Классическое искусствознание  и литературоведение чаще всего  отвечало отрицательно. "Мы почти  ничего не знаем о Шекспире и в  состоянии чуть ли не день за днем проследить биографию Пушкина; это вряд ли помогает проникнуть нам в "Маленькие трагедии" лучше, чем в "Гамлета". С одной  стороны, в самом деле, так –  когда музыкальный или литературный текст оказывается создан, он приобретает надличностное, объективное бытие, все его важнейшие смыслы мы можем вычерпать, не выходя за пределы этого текста. Вместе с тем, если мы зададимся вопросами – почему в произведениях преобладает и варьируется определенный образный строй, чем объяснить неожиданные изменения стиля, большие перерывы в творчестве, как совмещались у данного автора его призвание и способности – нам не избежать обращения к житейским подробностям и деталям характера художника, его интеллектуальной эволюции, среде общения и формам досуга.

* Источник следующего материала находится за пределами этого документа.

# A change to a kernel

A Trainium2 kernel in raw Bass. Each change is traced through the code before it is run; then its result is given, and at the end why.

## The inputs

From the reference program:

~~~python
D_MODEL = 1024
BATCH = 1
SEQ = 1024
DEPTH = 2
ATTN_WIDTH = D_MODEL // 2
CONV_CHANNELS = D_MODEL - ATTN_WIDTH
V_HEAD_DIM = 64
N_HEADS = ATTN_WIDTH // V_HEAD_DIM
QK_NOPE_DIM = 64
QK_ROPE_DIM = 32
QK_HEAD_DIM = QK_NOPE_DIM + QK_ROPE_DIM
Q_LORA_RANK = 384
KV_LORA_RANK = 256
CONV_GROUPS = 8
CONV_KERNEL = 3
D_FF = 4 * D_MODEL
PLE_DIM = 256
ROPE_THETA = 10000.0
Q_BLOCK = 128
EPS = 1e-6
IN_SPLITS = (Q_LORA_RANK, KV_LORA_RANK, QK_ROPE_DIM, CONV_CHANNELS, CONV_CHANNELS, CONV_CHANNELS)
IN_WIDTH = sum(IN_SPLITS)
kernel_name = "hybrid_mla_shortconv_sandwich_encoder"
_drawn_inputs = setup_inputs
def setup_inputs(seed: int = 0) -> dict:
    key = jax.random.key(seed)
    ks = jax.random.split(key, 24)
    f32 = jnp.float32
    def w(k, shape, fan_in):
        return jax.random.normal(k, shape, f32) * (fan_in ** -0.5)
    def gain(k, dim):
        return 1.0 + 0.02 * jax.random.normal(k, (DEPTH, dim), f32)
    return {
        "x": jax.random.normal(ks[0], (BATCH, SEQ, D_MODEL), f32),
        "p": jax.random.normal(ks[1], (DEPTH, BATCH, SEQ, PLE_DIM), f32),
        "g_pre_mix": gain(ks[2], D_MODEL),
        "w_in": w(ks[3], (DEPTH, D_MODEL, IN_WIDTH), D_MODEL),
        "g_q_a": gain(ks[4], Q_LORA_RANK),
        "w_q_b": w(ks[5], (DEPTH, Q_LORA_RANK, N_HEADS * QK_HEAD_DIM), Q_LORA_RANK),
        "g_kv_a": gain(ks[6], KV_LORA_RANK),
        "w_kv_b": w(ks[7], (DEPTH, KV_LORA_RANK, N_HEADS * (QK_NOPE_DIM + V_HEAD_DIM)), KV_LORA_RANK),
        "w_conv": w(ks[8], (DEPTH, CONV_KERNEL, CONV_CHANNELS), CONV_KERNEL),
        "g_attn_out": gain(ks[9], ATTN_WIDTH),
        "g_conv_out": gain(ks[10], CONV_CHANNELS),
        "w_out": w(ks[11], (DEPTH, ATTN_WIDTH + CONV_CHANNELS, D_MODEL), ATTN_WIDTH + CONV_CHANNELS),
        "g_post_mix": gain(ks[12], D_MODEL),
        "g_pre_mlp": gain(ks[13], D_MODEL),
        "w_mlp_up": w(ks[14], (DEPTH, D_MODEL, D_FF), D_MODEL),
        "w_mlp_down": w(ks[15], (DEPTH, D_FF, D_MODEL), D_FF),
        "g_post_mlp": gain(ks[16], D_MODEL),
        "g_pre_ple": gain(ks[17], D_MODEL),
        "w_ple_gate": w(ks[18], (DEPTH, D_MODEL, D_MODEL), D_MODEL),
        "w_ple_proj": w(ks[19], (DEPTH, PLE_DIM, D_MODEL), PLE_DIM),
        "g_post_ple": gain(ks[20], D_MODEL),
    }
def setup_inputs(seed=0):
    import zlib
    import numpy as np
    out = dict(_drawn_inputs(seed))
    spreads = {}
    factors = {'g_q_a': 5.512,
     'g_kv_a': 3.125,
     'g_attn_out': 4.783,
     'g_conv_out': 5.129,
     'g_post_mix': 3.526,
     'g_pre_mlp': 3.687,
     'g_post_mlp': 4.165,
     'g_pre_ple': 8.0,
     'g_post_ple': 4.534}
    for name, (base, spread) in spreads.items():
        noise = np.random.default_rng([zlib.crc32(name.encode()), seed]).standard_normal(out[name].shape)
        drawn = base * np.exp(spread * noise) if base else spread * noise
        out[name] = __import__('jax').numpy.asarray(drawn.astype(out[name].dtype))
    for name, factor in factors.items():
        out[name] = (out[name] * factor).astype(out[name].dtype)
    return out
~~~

Привычное мнение: существуют писатели "с биографией" и писатели "без биографии". К числу последних, к примеру, относят Тютчева, посвятившего жизнь дипломатической карьере и не придававшего большого значения своему поэтическому дару; Гончарова, до конца своих дней остававшегося чиновником по делам "ценсуры иностранной". В этих случаях отмечают несоразмерность полной душевных бурь творческой жизни и жизни частной, протекавшей в урегулированных, спокойных формах. Но именно такой взгляд и предполагает, что жизненный путь и творческий путь художника – это сообщающиеся сосуды, что в самой природе таланта заключена предуготовленность к судьбе особого рода. Уже В.А.Жуковский, сознавая, что выразительность собственной жизни уступает красочности его творчества, не хочет обманывать ожиданий потомков: "Мемуары мои и подобных мне могут быть только психологическими, то есть историею души; событиями интересными для потомства, жизнь моя бедна..."

Как произведения искусства  группируются в истории по определенным стилевым признакам, точно так же можно обнаружить и как отдельные  общности художников оказываются объединены схожестью стиля жизни, осознания своих целей, способов самоосуществления. Несомненно, к примеру, что художники Возрождения – это особая социальная группа, объединенная общностью профессионального самосознания, мотивов своей деятельности не только в искусстве, но и вне его.